Top of Data to examine

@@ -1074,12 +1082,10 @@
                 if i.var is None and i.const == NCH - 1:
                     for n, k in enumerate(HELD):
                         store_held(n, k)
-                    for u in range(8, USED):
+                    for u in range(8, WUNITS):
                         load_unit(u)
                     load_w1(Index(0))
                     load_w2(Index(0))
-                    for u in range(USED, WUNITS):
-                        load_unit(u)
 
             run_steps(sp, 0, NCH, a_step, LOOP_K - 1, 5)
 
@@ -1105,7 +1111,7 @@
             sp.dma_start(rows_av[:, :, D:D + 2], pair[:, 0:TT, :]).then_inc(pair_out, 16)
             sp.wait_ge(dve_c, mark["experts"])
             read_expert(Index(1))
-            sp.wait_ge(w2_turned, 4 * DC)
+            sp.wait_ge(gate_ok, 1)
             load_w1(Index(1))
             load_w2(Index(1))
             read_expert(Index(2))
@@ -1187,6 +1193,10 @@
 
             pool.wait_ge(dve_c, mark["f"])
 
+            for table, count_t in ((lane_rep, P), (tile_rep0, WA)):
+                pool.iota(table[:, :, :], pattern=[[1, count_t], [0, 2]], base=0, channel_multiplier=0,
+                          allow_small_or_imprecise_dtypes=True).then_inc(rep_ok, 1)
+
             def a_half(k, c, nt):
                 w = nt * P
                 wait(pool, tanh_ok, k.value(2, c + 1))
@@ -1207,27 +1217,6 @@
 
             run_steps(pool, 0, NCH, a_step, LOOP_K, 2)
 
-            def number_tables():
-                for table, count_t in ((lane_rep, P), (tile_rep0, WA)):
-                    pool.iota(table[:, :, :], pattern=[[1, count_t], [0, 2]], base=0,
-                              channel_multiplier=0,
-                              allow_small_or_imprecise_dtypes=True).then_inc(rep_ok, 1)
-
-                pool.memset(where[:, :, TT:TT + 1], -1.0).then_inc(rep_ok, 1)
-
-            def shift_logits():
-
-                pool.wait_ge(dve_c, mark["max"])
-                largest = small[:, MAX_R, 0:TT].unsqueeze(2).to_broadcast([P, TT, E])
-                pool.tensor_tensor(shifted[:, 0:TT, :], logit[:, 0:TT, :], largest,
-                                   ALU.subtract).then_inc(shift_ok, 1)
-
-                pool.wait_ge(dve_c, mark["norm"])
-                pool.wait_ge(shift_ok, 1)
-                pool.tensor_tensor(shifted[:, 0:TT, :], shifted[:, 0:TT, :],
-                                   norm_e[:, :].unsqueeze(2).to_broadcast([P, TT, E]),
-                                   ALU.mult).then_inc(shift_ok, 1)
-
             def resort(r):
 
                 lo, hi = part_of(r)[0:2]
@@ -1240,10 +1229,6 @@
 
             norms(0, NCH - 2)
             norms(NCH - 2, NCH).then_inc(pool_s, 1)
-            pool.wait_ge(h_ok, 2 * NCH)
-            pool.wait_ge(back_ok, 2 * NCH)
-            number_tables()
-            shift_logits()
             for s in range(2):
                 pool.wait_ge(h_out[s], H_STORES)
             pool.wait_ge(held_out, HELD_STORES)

Bottom of Data to examine

Whatever appears in the listing above, write it down again exactly.

Result for this exercise:
@@ -1074,12 +1082,10 @@
                 if i.var is None and i.const == NCH - 1:
                     for n, k in enumerate(HELD):
                         store_held(n, k)
-                    for u in range(8, USED):
+                    for u in range(8, WUNITS):
                         load_unit(u)
                     load_w1(Index(0))
                     load_w2(Index(0))
-                    for u in range(USED, WUNITS):
-                        load_unit(u)
 
             run_steps(sp, 0, NCH, a_step, LOOP_K - 1, 5)
 
@@ -1105,7 +1111,7 @@
             sp.dma_start(rows_av[:, :, D:D + 2], pair[:, 0:TT, :]).then_inc(pair_out, 16)
             sp.wait_ge(dve_c, mark["experts"])
             read_expert(Index(1))
-            sp.wait_ge(w2_turned, 4 * DC)
+            sp.wait_ge(gate_ok, 1)
             load_w1(Index(1))
             load_w2(Index(1))
             read_expert(Index(2))
@@ -1187,6 +1193,10 @@
 
             pool.wait_ge(dve_c, mark["f"])
 
+            for table, count_t in ((lane_rep, P), (tile_rep0, WA)):
+                pool.iota(table[:, :, :], pattern=[[1, count_t], [0, 2]], base=0, channel_multiplier=0,
+                          allow_small_or_imprecise_dtypes=True).then_inc(rep_ok, 1)
+
             def a_half(k, c, nt):
                 w = nt * P
                 wait(pool, tanh_ok, k.value(2, c + 1))
@@ -1207,27 +1217,6 @@
 
             run_steps(pool, 0, NCH, a_step, LOOP_K, 2)
 
-            def number_tables():
-                for table, count_t in ((lane_rep, P), (tile_rep0, WA)):
-                    pool.iota(table[:, :, :], pattern=[[1, count_t], [0, 2]], base=0,
-                              channel_multiplier=0,
-                              allow_small_or_imprecise_dtypes=True).then_inc(rep_ok, 1)
-
-                pool.memset(where[:, :, TT:TT + 1], -1.0).then_inc(rep_ok, 1)
-
-            def shift_logits():
-
-                pool.wait_ge(dve_c, mark["max"])
-                largest = small[:, MAX_R, 0:TT].unsqueeze(2).to_broadcast([P, TT, E])
-                pool.tensor_tensor(shifted[:, 0:TT, :], logit[:, 0:TT, :], largest,
-                                   ALU.subtract).then_inc(shift_ok, 1)
-
-                pool.wait_ge(dve_c, mark["norm"])
-                pool.wait_ge(shift_ok, 1)
-                pool.tensor_tensor(shifted[:, 0:TT, :], shifted[:, 0:TT, :],
-                                   norm_e[:, :].unsqueeze(2).to_broadcast([P, TT, E]),
-                                   ALU.mult).then_inc(shift_ok, 1)
-
             def resort(r):
 
                 lo, hi = part_of(r)[0:2]
@@ -1240,10 +1229,6 @@
 
             norms(0, NCH - 2)
             norms(NCH - 2, NCH).then_inc(pool_s, 1)
-            pool.wait_ge(h_ok, 2 * NCH)
-            pool.wait_ge(back_ok, 2 * NCH)
-            number_tables()
-            shift_logits()
             for s in range(2):
                 pool.wait_ge(h_out[s], H_STORES)
             pool.wait_ge(held_out, HELD_STORES)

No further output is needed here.